▸ What the task asks: Of the entries below, return only those lines from the line with "- PE: head waits" to the line with "4. Count of", exactly, both included.

(Records from a data collection)
# # # # #

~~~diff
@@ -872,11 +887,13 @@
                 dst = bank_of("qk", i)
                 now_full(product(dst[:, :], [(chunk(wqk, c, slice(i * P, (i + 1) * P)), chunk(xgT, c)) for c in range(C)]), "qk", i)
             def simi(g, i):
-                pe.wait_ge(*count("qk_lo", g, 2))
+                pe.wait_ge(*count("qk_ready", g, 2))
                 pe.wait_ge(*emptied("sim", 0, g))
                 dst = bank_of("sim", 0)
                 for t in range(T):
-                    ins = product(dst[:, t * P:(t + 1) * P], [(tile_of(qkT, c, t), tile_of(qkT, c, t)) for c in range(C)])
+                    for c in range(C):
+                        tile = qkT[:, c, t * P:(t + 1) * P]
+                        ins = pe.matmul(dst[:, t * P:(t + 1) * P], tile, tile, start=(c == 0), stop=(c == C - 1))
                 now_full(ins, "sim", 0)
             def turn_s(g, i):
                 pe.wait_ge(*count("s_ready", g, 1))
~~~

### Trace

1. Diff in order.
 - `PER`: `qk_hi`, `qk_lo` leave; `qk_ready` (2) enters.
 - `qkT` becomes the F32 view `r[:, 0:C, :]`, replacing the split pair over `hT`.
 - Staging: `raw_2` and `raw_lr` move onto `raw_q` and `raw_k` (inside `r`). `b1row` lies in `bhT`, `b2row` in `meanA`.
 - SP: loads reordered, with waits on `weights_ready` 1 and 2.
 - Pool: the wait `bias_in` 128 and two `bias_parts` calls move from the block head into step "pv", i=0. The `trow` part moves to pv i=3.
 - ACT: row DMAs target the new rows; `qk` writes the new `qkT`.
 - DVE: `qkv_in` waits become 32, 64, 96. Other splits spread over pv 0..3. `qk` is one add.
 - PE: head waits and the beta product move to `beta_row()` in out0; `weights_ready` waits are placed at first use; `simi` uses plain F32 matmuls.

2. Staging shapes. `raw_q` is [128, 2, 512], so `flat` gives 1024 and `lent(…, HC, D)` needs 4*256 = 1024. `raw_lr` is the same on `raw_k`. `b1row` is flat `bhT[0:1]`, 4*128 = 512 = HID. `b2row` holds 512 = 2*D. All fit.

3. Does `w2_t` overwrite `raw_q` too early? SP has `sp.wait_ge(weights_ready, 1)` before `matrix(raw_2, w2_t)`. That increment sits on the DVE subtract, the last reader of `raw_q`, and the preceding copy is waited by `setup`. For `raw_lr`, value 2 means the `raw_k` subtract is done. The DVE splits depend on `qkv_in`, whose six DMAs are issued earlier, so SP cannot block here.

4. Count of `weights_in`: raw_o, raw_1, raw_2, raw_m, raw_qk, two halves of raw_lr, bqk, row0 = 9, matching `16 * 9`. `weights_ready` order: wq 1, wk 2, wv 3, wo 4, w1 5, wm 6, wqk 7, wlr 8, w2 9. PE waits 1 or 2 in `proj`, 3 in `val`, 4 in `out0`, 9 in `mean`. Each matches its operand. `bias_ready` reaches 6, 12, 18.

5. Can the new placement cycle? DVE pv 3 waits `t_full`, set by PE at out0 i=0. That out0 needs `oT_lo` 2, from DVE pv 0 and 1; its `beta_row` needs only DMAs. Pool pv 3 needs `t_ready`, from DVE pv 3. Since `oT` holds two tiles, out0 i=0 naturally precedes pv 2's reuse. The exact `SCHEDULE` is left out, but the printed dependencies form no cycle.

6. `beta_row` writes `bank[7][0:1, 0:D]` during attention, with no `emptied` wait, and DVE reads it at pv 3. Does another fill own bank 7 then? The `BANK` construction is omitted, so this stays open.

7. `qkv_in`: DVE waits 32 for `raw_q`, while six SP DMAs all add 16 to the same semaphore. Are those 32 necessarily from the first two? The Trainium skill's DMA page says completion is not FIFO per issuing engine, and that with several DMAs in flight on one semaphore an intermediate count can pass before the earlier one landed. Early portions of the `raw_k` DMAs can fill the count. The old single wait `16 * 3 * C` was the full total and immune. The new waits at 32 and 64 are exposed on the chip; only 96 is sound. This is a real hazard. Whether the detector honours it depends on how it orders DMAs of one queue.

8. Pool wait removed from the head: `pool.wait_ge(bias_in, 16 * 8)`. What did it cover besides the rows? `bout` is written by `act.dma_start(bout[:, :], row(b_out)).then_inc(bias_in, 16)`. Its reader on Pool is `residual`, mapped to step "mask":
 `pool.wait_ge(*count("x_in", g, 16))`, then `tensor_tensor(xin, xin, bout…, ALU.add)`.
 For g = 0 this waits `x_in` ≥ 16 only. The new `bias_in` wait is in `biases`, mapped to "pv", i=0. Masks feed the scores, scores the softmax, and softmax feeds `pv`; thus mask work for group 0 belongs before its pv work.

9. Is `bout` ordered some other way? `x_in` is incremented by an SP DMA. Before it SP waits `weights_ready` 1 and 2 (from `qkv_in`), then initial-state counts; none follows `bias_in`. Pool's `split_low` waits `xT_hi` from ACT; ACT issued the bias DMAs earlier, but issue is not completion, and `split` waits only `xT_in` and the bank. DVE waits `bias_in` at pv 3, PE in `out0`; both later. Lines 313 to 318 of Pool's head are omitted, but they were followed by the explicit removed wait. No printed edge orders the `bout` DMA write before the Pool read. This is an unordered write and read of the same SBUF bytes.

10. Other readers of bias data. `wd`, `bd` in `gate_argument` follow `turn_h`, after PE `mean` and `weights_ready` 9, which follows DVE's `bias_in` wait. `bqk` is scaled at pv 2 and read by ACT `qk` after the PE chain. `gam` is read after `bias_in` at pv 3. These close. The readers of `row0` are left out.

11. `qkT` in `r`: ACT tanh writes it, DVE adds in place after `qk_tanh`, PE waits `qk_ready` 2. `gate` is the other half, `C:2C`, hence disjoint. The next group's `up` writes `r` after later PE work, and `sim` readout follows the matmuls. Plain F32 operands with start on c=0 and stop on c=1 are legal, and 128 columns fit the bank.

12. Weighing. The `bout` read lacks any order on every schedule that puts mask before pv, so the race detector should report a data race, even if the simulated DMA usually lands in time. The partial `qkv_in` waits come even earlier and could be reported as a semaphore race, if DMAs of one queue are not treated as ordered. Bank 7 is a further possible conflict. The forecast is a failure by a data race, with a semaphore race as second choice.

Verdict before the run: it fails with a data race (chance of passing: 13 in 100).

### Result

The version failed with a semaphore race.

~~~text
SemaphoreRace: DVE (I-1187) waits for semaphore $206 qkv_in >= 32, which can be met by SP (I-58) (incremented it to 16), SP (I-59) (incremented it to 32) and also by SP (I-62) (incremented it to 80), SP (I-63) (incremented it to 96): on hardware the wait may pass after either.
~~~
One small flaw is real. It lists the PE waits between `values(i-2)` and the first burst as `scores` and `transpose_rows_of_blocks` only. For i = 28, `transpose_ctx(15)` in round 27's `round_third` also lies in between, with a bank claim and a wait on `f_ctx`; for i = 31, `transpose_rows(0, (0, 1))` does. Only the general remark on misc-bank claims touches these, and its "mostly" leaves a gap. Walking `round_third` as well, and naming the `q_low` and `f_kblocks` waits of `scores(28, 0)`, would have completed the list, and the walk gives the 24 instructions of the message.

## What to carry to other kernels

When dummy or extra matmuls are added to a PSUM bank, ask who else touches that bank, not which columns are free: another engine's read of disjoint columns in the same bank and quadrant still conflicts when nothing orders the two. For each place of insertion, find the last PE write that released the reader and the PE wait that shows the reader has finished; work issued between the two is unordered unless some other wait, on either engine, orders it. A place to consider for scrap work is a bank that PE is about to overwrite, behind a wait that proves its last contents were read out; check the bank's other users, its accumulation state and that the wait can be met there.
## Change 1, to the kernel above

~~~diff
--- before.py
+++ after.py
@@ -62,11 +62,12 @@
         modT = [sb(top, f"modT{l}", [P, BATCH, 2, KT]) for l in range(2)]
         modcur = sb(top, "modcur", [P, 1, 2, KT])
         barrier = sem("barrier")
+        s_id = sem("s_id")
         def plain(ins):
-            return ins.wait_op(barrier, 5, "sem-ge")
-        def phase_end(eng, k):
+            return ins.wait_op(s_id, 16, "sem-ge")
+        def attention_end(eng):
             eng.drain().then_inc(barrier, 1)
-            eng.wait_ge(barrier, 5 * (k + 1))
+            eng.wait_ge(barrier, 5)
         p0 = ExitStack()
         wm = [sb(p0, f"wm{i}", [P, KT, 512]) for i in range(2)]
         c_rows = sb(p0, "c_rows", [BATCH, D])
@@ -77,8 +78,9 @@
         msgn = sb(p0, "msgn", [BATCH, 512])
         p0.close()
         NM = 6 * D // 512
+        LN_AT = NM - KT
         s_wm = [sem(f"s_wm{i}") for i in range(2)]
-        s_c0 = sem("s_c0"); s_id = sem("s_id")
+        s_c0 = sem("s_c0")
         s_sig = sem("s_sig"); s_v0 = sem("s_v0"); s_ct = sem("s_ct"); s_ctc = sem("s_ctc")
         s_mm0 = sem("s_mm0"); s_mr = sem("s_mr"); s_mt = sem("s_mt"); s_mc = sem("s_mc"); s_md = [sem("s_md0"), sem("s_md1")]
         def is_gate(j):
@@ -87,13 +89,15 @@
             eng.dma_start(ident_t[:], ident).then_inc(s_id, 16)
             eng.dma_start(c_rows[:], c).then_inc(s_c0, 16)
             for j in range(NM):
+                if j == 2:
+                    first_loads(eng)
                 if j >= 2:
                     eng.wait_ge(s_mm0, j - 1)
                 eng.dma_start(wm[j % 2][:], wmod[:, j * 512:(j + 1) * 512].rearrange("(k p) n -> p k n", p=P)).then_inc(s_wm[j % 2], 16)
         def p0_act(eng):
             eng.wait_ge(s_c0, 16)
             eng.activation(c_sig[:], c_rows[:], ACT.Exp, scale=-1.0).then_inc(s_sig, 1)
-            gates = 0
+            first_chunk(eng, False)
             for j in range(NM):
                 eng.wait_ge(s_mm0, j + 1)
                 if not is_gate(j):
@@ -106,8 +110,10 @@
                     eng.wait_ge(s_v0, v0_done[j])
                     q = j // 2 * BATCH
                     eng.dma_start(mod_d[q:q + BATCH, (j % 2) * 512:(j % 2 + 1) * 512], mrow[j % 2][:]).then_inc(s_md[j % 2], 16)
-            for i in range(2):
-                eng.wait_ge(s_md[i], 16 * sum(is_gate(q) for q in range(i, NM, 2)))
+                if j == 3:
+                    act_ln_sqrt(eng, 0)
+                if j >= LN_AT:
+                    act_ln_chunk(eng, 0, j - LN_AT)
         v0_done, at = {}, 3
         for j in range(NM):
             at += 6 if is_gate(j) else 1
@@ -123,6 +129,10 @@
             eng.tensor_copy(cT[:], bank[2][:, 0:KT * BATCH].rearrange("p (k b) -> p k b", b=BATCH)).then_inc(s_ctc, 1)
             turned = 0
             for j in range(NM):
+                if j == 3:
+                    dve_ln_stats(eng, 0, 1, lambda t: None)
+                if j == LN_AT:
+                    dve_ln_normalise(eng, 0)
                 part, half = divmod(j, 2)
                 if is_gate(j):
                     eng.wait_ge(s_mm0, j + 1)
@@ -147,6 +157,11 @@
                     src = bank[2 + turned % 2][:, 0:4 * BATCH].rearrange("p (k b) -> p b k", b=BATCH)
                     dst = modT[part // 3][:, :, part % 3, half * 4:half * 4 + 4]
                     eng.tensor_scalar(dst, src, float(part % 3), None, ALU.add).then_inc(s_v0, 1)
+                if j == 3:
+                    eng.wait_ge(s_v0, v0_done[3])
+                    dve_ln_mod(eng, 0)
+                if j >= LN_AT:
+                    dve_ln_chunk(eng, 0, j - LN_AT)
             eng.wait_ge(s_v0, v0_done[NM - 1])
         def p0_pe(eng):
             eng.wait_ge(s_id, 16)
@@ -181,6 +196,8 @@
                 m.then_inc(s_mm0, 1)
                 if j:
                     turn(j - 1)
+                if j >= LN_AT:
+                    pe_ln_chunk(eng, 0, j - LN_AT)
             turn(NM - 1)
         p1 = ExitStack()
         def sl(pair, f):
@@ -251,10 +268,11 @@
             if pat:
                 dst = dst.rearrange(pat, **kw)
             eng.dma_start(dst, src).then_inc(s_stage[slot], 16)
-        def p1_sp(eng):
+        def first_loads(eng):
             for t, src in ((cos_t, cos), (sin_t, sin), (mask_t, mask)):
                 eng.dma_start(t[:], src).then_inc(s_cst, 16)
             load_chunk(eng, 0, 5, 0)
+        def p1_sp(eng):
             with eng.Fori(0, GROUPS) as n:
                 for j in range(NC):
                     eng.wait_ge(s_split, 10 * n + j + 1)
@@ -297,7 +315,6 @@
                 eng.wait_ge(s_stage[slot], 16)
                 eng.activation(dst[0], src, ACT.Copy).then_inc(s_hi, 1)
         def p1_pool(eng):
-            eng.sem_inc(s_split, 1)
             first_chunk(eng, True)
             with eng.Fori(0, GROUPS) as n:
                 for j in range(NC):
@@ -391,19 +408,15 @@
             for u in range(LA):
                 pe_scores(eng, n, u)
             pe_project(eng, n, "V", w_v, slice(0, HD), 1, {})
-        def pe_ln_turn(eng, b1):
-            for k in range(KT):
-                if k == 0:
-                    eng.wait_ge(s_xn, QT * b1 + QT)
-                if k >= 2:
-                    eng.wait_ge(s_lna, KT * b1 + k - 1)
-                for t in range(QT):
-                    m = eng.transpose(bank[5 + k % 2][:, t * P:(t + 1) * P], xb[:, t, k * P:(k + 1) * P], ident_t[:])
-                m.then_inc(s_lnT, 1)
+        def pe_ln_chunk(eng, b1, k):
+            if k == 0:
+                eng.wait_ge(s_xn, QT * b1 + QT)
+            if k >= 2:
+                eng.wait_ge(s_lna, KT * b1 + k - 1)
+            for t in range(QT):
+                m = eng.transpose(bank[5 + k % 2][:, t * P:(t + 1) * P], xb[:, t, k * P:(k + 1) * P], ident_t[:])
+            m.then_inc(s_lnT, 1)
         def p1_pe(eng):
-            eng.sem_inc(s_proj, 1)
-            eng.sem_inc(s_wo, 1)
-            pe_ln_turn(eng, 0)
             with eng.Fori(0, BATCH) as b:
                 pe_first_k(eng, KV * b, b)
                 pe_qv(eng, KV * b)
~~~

# # # # #

▸ Answer to this exercise:
 - PE: head waits and the beta product move to `beta_row()` in out0; `weights_ready` waits are placed at first use; `simi` uses plain F32 matmuls.

2. Staging shapes. `raw_q` is [128, 2, 512], so `flat` gives 1024 and `lent(…, HC, D)` needs 4*256 = 1024. `raw_lr` is the same on `raw_k`. `b1row` is flat `bhT[0:1]`, 4*128 = 512 = HID. `b2row` holds 512 = 2*D. All fit.

3. Does `w2_t` overwrite `raw_q` too early? SP has `sp.wait_ge(weights_ready, 1)` before `matrix(raw_2, w2_t)`. That increment sits on the DVE subtract, the last reader of `raw_q`, and the preceding copy is waited by `setup`. For `raw_lr`, value 2 means the `raw_k` subtract is done. The DVE splits depend on `qkv_in`, whose six DMAs are issued earlier, so SP cannot block here.

4. Count of `weights_in`: raw_o, raw_1, raw_2, raw_m, raw_qk, two halves of raw_lr, bqk, row0 = 9, matching `16 * 9`. `weights_ready` order: wq 1, wk 2, wv 3, wo 4, w1 5, wm 6, wqk 7, wlr 8, w2 9. PE waits 1 or 2 in `proj`, 3 in `val`, 4 in `out0`, 9 in `mean`. Each matches its operand. `bias_ready` reaches 6, 12, 18.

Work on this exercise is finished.